Stored items:
----------

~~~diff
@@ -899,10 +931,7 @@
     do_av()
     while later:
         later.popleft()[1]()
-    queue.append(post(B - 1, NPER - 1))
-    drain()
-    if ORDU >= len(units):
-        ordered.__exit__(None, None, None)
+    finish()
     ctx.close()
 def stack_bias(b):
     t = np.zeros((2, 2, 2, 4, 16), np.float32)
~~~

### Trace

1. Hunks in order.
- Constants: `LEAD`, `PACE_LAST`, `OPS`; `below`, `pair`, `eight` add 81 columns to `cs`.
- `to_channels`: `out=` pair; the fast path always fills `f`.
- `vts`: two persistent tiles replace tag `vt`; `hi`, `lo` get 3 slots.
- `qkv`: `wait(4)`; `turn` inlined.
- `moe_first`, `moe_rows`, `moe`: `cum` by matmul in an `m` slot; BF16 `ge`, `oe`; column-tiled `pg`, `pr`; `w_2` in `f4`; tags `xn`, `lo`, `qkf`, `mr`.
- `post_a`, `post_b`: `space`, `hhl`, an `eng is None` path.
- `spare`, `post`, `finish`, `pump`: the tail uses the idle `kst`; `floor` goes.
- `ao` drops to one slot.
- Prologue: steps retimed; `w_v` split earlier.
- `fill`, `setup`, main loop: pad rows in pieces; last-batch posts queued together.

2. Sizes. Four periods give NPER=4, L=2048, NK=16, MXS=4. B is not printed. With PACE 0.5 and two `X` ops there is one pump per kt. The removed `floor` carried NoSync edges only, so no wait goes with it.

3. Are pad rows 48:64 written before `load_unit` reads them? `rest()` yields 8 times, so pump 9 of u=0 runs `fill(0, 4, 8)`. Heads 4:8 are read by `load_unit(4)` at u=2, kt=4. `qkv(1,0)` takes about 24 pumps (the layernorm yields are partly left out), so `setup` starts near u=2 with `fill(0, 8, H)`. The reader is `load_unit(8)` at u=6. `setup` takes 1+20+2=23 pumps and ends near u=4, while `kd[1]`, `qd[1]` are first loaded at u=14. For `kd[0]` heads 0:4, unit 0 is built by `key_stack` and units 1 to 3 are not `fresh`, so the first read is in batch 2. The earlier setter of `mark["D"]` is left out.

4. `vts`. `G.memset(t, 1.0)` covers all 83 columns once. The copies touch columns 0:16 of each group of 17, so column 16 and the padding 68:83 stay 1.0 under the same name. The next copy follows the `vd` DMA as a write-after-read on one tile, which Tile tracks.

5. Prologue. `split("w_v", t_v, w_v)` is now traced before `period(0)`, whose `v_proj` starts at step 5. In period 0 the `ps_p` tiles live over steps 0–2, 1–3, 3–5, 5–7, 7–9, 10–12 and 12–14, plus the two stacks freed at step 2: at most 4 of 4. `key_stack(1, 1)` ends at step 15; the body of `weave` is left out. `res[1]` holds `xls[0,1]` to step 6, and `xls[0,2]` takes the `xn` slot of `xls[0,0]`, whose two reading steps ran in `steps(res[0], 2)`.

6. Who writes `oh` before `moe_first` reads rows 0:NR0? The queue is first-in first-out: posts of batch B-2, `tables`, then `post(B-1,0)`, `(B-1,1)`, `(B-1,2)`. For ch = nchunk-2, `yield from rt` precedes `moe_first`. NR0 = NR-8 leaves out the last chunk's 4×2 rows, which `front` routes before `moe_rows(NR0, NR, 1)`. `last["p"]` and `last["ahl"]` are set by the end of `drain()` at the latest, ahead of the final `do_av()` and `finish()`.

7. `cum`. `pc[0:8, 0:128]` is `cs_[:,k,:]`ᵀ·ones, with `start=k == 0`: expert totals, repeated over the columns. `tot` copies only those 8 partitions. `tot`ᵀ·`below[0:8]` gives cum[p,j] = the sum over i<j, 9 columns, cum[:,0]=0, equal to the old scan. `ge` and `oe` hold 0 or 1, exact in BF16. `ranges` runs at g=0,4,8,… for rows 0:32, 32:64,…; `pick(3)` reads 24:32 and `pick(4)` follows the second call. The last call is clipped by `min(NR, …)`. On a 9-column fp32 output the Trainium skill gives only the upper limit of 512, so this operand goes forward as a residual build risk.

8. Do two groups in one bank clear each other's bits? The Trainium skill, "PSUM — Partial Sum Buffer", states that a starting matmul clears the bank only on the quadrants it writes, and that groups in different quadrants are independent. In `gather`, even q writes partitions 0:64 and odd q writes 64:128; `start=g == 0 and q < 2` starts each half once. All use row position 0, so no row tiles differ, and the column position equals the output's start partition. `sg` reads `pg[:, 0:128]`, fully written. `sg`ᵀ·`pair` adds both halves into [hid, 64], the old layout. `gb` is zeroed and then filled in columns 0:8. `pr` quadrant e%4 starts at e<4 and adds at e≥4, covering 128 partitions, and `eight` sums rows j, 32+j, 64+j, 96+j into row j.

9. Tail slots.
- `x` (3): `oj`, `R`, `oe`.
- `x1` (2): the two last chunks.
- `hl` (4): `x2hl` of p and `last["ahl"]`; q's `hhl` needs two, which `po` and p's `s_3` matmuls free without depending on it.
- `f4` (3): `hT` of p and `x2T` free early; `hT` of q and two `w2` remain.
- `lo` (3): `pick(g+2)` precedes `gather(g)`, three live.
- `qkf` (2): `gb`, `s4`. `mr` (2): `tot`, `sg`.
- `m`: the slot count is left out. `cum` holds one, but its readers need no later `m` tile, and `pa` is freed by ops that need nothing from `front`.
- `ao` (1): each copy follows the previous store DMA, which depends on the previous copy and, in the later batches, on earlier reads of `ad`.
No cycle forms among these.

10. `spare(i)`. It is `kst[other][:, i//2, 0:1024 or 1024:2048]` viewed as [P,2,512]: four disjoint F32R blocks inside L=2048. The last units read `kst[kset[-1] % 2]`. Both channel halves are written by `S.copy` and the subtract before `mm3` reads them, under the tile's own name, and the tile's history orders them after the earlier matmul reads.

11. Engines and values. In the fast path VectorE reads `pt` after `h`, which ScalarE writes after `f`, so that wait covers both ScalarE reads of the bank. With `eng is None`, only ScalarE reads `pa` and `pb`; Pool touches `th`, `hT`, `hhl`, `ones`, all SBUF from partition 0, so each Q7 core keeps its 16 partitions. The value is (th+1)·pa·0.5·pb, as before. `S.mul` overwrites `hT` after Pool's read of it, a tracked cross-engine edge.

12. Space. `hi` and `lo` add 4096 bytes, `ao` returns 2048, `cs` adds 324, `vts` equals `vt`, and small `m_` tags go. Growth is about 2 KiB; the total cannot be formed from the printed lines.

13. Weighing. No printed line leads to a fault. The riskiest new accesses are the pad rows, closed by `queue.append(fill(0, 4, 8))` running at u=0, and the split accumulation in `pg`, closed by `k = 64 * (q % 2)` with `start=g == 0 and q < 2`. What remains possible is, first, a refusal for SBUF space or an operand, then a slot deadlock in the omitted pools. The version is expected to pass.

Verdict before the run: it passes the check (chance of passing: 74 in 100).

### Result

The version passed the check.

----------

--- Requirement ---
Produce the entries again, character for character.

--- Exercise answer ---
~~~diff
@@ -899,10 +931,7 @@
     do_av()
     while later:
         later.popleft()[1]()
-    queue.append(post(B - 1, NPER - 1))
-    drain()
-    if ORDU >= len(units):
-        ordered.__exit__(None, None, None)
+    finish()
     ctx.close()
 def stack_bias(b):
     t = np.zeros((2, 2, 2, 4, 16), np.float32)
~~~

### Trace

1. Hunks in order.
- Constants: `LEAD`, `PACE_LAST`, `OPS`; `below`, `pair`, `eight` add 81 columns to `cs`.
- `to_channels`: `out=` pair; the fast path always fills `f`.
- `vts`: two persistent tiles replace tag `vt`; `hi`, `lo` get 3 slots.
- `qkv`: `wait(4)`; `turn` inlined.
- `moe_first`, `moe_rows`, `moe`: `cum` by matmul in an `m` slot; BF16 `ge`, `oe`; column-tiled `pg`, `pr`; `w_2` in `f4`; tags `xn`, `lo`, `qkf`, `mr`.
- `post_a`, `post_b`: `space`, `hhl`, an `eng is None` path.
- `spare`, `post`, `finish`, `pump`: the tail uses the idle `kst`; `floor` goes.
- `ao` drops to one slot.
- Prologue: steps retimed; `w_v` split earlier.
- `fill`, `setup`, main loop: pad rows in pieces; last-batch posts queued together.

2. Sizes. Four periods give NPER=4, L=2048, NK=16, MXS=4. B is not printed. With PACE 0.5 and two `X` ops there is one pump per kt. The removed `floor` carried NoSync edges only, so no wait goes with it.

3. Are pad rows 48:64 written before `load_unit` reads them? `rest()` yields 8 times, so pump 9 of u=0 runs `fill(0, 4, 8)`. Heads 4:8 are read by `load_unit(4)` at u=2, kt=4. `qkv(1,0)` takes about 24 pumps (the layernorm yields are partly left out), so `setup` starts near u=2 with `fill(0, 8, H)`. The reader is `load_unit(8)` at u=6. `setup` takes 1+20+2=23 pumps and ends near u=4, while `kd[1]`, `qd[1]` are first loaded at u=14. For `kd[0]` heads 0:4, unit 0 is built by `key_stack` and units 1 to 3 are not `fresh`, so the first read is in batch 2. The earlier setter of `mark["D"]` is left out.

4. `vts`. `G.memset(t, 1.0)` covers all 83 columns once. The copies touch columns 0:16 of each group of 17, so column 16 and the padding 68:83 stay 1.0 under the same name. The next copy follows the `vd` DMA as a write-after-read on one tile, which Tile tracks.

5. Prologue. `split("w_v", t_v, w_v)` is now traced before `period(0)`, whose `v_proj` starts at step 5. In period 0 the `ps_p` tiles live over steps 0–2, 1–3, 3–5, 5–7, 7–9, 10–12 and 12–14, plus the two stacks freed at step 2: at most 4 of 4. `key_stack(1, 1)` ends at step 15; the body of `weave` is left out. `res[1]` holds `xls[0,1]` to step 6, and `xls[0,2]` takes the `xn` slot of `xls[0,0]`, whose two reading steps ran in `steps(res[0], 2)`.

6. Who writes `oh` before `moe_first` reads rows 0:NR0? The queue is first-in first-out: posts of batch B-2, `tables`, then `post(B-1,0)`, `(B-1,1)`, `(B-1,2)`. For ch = nchunk-2, `yield from rt` precedes `moe_first`. NR0 = NR-8 leaves out the last chunk's 4×2 rows, which `front` routes before `moe_rows(NR0, NR, 1)`. `last["p"]` and `last["ahl"]` are set by the end of `drain()` at the latest, ahead of the final `do_av()` and `finish()`.

7. `cum`. `pc[0:8, 0:128]` is `cs_[:,k,:]`ᵀ·ones, with `start=k == 0`: expert totals, repeated over the columns. `tot` copies only those 8 partitions. `tot`ᵀ·`below[0:8]` gives cum[p,j] = the sum over i<j, 9 columns, cum[:,0]=0, equal to the old scan. `ge` and `oe` hold 0 or 1, exact in BF16. `ranges` runs at g=0,4,8,… for rows 0:32, 32:64,…; `pick(3)` reads 24:32 and `pick(4)` follows the second call. The last call is clipped by `min(NR, …)`. On a 9-column fp32 output the Trainium skill gives only the upper limit of 512, so this operand goes forward as a residual build risk.

8. Do two groups in one bank clear each other's bits? The Trainium skill, "PSUM — Partial Sum Buffer", states that a starting matmul clears the bank only on the quadrants it writes, and that groups in different quadrants are independent. In `gather`, even q writes partitions 0:64 and odd q writes 64:128; `start=g == 0 and q < 2` starts each half once. All use row position 0, so no row tiles differ, and the column position equals the output's start partition. `sg` reads `pg[:, 0:128]`, fully written. `sg`ᵀ·`pair` adds both halves into [hid, 64], the old layout. `gb` is zeroed and then filled in columns 0:8. `pr` quadrant e%4 starts at e<4 and adds at e≥4, covering 128 partitions, and `eight` sums rows j, 32+j, 64+j, 96+j into row j.

9. Tail slots.
- `x` (3): `oj`, `R`, `oe`.
- `x1` (2): the two last chunks.
- `hl` (4): `x2hl` of p and `last["ahl"]`; q's `hhl` needs two, which `po` and p's `s_3` matmuls free without depending on it.
- `f4` (3): `hT` of p and `x2T` free early; `hT` of q and two `w2` remain.
- `lo` (3): `pick(g+2)` precedes `gather(g)`, three live.
- `qkf` (2): `gb`, `s4`. `mr` (2): `tot`, `sg`.
- `m`: the slot count is left out. `cum` holds one, but its readers need no later `m` tile, and `pa` is freed by ops that need nothing from `front`.
- `ao` (1): each copy follows the previous store DMA, which depends on the previous copy and, in the later batches, on earlier reads of `ad`.
No cycle forms among these.

10. `spare(i)`. It is `kst[other][:, i//2, 0:1024 or 1024:2048]` viewed as [P,2,512]: four disjoint F32R blocks inside L=2048. The last units read `kst[kset[-1] % 2]`. Both channel halves are written by `S.copy` and the subtract before `mm3` reads them, under the tile's own name, and the tile's history orders them after the earlier matmul reads.

11. Engines and values. In the fast path VectorE reads `pt` after `h`, which ScalarE writes after `f`, so that wait covers both ScalarE reads of the bank. With `eng is None`, only ScalarE reads `pa` and `pb`; Pool touches `th`, `hT`, `hhl`, `ones`, all SBUF from partition 0, so each Q7 core keeps its 16 partitions. The value is (th+1)·pa·0.5·pb, as before. `S.mul` overwrites `hT` after Pool's read of it, a tracked cross-engine edge.

12. Space. `hi` and `lo` add 4096 bytes, `ao` returns 2048, `cs` adds 324, `vts` equals `vt`, and small `m_` tags go. Growth is about 2 KiB; the total cannot be formed from the printed lines.

13. Weighing. No printed line leads to a fault. The riskiest new accesses are the pad rows, closed by `queue.append(fill(0, 4, 8))` running at u=0, and the split accumulation in `pg`, closed by `k = 64 * (q % 2)` with `start=g == 0 and q < 2`. What remains possible is, first, a refusal for SBUF space or an operand, then a slot deadlock in the omitted pools. The version is expected to pass.

Verdict before the run: it passes the check (chance of passing: 74 in 100).

### Result

The version passed the check.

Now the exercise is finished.